Les bases de la réglementation des activités nucléaires
Le référentiel international pour la radioprotection
Le cadre juridique propre à la radioprotection trouve sa source dans des normes, standards ou recommandations établis par différents organismes internationaux. Peuvent être citées, en particulier :
- la Commission internationale de protection radiologique (CIPR), organisation non gouvernementale composée d’experts internationaux de diverses disciplines, qui publie des recommandations sur la protection des travailleurs, de la population et des patients contre les rayonnements ionisants, en s’appuyant sur l’analyse des connaissances scientifiques et techniques disponibles et notamment celles publiées par le Comité scientifique des Nations unies pour l’étude des effets des rayonnements ionisants (UNSCEAR, United Nations Scientific Committee on the Effects of Atomic Radiation). Les dernières recommandations générales de la CIPR ont été publiées en 2007 dans sa publication n° 103 ;
- l’Agence internationale de l’énergie atomique (AIEA), qui publie et révise régulièrement des « standards » dans les domaines de la sûreté nucléaire et de la radioprotection. Les exigences de base en matière de protection contre les rayonnements ionisants et de sûreté des sources de rayonnements, fondées sur les dernières recommandations de la CIPR (publication 103) ont été publiées en juillet 2014 ;
- l’Organisation internationale de normalisation (ISO, International Standard Organisation) qui publie des normes techniques internationales présentant un caractère de référence dans le domaine de la radioprotection ;à l’échelle européenne, le Traité Euratom, plus particulièrement les articles 30 à 33, définit les modalités d’élaboration des dispositions communautaires relatives à la protection contre les rayonnements ionisants et précise les pouvoirs et obligations de la Commission européenne en ce qui concerne leurs modalités d’application. Les directives Euratom correspondantes s’imposent, après transposition dans le droit national, aux différents pays. La directive 2013/59/Euratom du Conseil du 5 décembre 2013 fixant les normes de base relatives à la protection sanitaire contre les dangers résultant de l’exposition aux rayonnements ionisants et publiée au Journal officiel de l’Union européenne (JOUE) le 17 janvier 2014, est le fondement de la réglementation française en matière de radioprotection tant pour ce qui concerne la protection du public, que la protection des travailleurs et des personnes exposées dans un cadre médical.
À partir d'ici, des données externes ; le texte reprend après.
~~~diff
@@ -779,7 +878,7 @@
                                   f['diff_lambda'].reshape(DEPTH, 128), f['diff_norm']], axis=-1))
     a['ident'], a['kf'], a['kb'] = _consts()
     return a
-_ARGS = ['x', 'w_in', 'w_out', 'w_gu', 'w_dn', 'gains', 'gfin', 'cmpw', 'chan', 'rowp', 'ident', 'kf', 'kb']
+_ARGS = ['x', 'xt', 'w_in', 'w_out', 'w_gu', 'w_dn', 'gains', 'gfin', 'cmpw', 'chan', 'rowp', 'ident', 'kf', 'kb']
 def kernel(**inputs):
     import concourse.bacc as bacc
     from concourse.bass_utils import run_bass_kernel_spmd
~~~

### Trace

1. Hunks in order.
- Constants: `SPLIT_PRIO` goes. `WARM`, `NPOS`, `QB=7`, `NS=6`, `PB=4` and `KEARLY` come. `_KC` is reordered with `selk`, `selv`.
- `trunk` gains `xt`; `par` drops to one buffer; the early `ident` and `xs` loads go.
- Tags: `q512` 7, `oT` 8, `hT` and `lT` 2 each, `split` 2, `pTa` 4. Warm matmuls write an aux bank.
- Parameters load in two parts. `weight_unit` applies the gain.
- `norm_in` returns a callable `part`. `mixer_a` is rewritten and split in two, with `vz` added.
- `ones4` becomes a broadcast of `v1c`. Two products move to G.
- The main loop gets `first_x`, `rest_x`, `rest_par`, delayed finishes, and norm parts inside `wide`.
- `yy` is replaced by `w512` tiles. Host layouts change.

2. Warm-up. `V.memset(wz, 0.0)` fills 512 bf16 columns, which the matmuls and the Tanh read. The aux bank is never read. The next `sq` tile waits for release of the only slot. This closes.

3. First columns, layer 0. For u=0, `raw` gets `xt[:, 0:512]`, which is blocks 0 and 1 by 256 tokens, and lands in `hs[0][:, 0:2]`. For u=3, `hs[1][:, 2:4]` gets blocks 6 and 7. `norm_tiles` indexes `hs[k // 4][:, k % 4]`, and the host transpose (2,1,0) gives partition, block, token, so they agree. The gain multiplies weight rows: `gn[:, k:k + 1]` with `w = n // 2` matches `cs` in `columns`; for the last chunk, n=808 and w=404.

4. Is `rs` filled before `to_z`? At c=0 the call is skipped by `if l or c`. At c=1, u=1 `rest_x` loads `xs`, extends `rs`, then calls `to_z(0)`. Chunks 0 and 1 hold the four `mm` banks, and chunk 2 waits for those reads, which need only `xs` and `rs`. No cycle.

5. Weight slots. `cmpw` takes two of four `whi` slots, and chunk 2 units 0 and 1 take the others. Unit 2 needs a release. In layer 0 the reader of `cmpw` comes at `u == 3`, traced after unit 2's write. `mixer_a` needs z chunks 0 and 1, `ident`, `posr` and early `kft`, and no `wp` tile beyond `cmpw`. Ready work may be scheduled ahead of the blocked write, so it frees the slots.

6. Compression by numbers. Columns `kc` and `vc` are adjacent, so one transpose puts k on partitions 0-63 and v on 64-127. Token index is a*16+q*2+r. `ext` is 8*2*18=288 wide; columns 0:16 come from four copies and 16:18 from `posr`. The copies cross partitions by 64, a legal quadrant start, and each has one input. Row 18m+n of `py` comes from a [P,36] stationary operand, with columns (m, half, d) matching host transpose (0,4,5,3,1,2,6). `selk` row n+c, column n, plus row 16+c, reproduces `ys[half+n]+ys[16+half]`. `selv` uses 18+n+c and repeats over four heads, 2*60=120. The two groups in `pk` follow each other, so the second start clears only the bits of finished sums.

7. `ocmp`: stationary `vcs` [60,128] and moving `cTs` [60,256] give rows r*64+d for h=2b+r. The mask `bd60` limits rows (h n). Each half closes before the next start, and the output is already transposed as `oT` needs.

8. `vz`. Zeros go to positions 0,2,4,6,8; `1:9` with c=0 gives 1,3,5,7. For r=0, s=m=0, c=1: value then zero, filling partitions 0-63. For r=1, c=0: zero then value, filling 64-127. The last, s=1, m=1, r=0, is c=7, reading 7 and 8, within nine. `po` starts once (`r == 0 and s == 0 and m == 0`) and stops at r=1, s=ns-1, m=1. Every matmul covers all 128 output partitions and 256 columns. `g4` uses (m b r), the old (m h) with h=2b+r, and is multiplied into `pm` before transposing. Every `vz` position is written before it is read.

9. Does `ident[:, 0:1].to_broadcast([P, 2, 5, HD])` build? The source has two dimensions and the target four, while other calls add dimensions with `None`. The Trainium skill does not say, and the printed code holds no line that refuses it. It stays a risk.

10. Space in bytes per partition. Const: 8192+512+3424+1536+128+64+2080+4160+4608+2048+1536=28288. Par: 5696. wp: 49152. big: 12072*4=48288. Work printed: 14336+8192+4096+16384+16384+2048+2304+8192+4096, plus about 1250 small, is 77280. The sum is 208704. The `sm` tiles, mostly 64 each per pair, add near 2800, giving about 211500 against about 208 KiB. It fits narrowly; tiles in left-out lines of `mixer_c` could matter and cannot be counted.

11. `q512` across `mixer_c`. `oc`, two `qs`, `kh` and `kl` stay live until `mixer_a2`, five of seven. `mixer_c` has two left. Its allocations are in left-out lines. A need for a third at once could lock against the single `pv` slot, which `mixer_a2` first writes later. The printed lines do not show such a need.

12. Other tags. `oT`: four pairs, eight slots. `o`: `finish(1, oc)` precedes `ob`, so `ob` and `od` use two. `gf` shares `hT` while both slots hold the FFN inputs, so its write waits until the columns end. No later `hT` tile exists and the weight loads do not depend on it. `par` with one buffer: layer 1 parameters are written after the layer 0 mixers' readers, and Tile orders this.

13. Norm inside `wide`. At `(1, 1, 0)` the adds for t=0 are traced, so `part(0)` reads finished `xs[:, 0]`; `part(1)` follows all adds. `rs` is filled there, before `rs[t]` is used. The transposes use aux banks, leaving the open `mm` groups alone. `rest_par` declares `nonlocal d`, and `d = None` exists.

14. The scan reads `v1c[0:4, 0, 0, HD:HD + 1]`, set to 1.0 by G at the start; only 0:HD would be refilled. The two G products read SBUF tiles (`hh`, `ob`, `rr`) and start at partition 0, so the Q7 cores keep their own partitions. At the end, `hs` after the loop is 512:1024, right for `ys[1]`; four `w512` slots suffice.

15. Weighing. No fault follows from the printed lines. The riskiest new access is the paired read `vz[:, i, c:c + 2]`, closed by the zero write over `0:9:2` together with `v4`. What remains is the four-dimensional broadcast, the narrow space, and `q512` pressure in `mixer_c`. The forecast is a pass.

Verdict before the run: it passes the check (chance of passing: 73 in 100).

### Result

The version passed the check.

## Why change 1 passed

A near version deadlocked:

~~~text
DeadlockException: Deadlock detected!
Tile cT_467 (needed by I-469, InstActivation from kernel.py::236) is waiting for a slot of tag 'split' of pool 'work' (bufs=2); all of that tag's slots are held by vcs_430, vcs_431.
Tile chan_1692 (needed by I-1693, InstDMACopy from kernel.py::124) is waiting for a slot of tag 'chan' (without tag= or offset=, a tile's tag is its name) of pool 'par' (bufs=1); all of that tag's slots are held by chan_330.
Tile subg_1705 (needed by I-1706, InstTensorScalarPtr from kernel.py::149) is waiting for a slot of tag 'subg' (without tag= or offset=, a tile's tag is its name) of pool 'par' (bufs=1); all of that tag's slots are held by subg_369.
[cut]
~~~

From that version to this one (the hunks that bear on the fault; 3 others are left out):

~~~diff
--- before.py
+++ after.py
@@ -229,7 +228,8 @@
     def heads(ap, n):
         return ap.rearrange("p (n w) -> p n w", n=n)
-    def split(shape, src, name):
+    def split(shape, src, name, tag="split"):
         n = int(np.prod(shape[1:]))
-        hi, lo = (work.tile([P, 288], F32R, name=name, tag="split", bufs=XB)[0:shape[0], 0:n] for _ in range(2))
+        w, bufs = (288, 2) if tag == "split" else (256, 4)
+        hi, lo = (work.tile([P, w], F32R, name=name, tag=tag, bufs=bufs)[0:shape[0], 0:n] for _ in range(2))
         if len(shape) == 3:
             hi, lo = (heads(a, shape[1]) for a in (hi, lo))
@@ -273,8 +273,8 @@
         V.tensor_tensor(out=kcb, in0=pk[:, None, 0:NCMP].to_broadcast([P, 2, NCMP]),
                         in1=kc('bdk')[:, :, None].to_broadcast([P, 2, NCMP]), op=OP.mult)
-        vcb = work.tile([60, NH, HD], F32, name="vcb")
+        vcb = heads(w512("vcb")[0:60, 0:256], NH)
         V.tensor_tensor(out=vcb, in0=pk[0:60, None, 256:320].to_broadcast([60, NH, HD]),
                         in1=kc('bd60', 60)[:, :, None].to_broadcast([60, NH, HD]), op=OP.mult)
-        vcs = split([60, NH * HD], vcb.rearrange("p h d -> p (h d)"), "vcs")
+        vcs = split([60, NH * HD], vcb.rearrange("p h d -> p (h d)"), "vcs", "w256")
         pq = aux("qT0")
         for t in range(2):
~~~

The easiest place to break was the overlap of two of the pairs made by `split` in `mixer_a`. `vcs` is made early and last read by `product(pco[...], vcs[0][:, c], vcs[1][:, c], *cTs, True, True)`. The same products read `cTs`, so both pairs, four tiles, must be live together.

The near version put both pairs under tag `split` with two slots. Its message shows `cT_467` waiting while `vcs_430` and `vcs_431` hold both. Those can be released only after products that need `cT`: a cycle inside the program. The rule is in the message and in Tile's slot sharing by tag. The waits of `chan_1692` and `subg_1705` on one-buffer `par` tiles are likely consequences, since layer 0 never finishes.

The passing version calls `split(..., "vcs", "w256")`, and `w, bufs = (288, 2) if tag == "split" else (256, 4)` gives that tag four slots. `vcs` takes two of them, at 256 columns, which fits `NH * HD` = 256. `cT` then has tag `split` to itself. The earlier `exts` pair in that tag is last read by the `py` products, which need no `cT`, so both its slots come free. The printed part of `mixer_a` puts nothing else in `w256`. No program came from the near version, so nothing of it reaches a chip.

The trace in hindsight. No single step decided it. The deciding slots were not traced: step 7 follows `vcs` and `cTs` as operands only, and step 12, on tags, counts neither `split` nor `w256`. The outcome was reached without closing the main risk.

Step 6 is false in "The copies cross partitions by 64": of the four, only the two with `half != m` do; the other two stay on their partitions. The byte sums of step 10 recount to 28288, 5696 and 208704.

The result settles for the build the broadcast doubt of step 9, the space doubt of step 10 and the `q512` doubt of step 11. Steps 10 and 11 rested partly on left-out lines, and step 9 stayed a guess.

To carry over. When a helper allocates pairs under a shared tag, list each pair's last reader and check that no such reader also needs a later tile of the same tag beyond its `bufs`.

Le cadre juridique applicable au contrôle des activités nucléaires en France
Le cadre juridique des activités nucléaires en France, qui avait fait l’objet de profondes refontes depuis 2000, a été mis à jour avec la transposition de la directive 2013/59/Euratom du 5 décembre 2013. La transposition de cette directive est assurée principalement en France par l’ordonnance n° 2016-128 du 10 février 2016 portant diverses dispositions en matière nucléaire prévue à l’article 128 de la loi n° 2015-992 du 17 août 2015 relative à la transition énergétique pour la croissance verte (loi TECV) et par les décrets n°2018-434 du 4 juin 2018 portant diverses dispositions en matière nucléaire et n°2018-437 du 4 juin 2018 relatif à la protection des travailleurs contre les risques dus aux rayonnements ionisants.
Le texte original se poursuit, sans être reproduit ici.